The Irish developer has agreed to sell the Store Street plot earmarked for a 60-storey residential tower for more than a decade, in a £25m deal to facilitate construction of Manchester Piccadilly’s high-speed rail hub.
A spokesperson for Ballymore said: “We confirm that an agreement has been reached between Ballymore and HS2, acting on behalf of the Department for Transport, for a site on Store Street in Manchester.”
Ballymore has consent from the city council for a 650-apartment scheme designed by architects Calderpeel and Woods Bagott, which also included a 220-bed hotel, multistorey car park and 40,000 sq ft of retail and leisure uses.
Permission for the scheme, known as Piccadilly Tower, was secured in 2005 and Ballymore bought a 95% stake in the site from developer Inacity two years later.
It is understood Ballymore spent around £40m progressing its plans, including £8m on site remediation, before the project stalled in 2008.
Eight years later, Ballymore put the site up for sale with a £25m price tag, but hope that the scheme could progress was reignited in 2018 when the developer began exploring options to resurrect the project.
However, last year, HS2 – the Government-owned company set up to deliver the national high-speed rail scheme – moved to protect its interest in the site by including it in a safeguarding order, designed to protect major infrastructure projects from conflicting developments, stymieing Ballymore’s plans once more.
HS2 has until less than a year – until February 2022 – to complete land acquisitions needed for the part of the rail link from Euston to the north of Birmingham and is under further pressure to commence deals to snap up sites for the northern segments of the route.
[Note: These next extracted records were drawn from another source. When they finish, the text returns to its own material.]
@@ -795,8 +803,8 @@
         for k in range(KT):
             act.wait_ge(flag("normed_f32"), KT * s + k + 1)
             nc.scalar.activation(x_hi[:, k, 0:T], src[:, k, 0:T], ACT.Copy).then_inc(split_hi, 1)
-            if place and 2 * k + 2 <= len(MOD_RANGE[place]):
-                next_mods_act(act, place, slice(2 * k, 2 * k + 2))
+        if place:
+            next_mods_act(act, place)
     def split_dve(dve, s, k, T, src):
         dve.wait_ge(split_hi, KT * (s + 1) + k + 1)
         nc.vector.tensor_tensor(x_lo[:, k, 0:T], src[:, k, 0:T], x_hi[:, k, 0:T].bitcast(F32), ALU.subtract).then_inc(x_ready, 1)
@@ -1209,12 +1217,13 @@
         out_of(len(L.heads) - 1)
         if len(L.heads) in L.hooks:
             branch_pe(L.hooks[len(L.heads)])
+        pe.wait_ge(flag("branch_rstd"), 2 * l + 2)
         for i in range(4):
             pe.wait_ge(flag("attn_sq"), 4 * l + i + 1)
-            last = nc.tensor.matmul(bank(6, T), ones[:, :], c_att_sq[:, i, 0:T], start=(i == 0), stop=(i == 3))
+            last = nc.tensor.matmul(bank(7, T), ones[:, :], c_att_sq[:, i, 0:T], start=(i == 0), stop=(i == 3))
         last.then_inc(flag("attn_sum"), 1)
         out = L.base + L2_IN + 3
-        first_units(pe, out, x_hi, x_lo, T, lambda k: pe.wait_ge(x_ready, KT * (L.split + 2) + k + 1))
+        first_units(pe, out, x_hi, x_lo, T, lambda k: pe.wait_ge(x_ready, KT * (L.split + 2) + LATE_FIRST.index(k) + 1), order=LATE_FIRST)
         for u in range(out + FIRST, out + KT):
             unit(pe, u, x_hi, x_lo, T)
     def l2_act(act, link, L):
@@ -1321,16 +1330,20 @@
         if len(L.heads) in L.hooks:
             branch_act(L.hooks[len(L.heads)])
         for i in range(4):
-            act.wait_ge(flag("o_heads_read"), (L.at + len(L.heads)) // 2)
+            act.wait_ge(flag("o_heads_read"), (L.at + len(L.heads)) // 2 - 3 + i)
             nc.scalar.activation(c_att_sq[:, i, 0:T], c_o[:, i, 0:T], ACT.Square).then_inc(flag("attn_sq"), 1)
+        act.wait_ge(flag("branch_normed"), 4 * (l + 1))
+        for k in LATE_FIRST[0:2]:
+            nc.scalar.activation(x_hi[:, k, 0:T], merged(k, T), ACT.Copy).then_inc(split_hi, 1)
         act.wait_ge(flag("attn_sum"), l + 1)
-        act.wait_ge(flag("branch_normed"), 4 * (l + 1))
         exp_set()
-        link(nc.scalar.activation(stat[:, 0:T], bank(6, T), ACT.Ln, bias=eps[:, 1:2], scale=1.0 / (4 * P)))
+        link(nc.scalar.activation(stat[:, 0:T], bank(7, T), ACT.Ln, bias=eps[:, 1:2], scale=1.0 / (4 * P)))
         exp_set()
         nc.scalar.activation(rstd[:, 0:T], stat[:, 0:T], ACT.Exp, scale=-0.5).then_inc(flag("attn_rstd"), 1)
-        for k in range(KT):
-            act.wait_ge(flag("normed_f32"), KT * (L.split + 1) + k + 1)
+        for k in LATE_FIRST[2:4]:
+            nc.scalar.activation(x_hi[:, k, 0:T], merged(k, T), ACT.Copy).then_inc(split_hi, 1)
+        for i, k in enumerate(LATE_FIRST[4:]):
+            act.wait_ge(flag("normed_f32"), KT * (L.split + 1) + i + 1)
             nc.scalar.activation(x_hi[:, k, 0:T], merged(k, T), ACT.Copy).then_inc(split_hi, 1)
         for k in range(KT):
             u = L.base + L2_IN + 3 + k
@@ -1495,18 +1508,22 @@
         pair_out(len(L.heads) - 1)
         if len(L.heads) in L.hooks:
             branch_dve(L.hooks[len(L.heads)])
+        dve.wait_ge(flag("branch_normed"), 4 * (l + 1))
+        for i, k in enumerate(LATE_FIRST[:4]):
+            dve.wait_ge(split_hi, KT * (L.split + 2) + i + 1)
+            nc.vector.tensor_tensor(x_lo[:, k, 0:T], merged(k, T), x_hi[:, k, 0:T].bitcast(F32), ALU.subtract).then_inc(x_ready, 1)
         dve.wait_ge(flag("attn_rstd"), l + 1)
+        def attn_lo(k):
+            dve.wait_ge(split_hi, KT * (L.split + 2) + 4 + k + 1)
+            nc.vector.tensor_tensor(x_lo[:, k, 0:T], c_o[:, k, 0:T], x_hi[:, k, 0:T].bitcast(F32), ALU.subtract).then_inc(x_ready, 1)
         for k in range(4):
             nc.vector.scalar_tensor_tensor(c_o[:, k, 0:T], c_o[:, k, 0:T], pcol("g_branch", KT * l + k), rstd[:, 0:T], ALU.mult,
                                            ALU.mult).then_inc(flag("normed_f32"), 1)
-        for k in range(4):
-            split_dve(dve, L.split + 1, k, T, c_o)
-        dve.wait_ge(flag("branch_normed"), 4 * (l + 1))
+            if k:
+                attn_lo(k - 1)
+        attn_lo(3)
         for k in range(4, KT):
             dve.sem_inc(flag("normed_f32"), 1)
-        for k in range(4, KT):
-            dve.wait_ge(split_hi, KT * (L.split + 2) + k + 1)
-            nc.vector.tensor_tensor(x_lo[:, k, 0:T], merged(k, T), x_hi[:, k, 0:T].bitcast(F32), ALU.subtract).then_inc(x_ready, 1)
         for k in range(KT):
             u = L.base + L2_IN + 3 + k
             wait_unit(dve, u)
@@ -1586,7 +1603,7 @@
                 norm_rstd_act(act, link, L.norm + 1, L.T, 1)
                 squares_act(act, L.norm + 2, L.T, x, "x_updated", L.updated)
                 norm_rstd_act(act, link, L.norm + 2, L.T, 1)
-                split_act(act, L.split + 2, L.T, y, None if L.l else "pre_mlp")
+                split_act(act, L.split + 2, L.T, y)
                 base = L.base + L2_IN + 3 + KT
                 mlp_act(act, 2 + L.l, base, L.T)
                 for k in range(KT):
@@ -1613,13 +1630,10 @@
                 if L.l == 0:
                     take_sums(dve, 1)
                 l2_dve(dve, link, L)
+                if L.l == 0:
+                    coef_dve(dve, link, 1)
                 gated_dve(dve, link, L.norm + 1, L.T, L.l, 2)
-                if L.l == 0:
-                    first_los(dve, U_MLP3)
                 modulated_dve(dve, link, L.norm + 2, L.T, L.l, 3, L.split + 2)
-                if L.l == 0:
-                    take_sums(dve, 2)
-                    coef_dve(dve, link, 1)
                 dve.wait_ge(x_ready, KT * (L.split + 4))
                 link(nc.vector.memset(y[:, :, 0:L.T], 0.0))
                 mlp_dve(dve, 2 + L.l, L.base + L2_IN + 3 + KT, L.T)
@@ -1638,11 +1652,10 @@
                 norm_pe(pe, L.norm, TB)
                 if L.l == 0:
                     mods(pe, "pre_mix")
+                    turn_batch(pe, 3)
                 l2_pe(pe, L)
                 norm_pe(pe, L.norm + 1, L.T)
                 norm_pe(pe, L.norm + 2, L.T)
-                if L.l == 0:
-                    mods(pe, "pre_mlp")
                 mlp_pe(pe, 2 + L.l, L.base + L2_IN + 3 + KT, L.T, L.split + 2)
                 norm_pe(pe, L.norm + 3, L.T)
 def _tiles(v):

The company’s acquisition of the Store Street site will enable plans for a high-speed hub at Manchester Piccadilly to progress, once the deal completes. The HS2 station itself is scheduled to complete in 2033 and the wider redevelopment of land around the station could feature up to 13,000 homes, according to HS2.
Current plans for Piccadilly’s high-speed hub propose an above-ground station but the city council is pushing for an underground option integrated with the proposed Northern Powerhouse Rail network.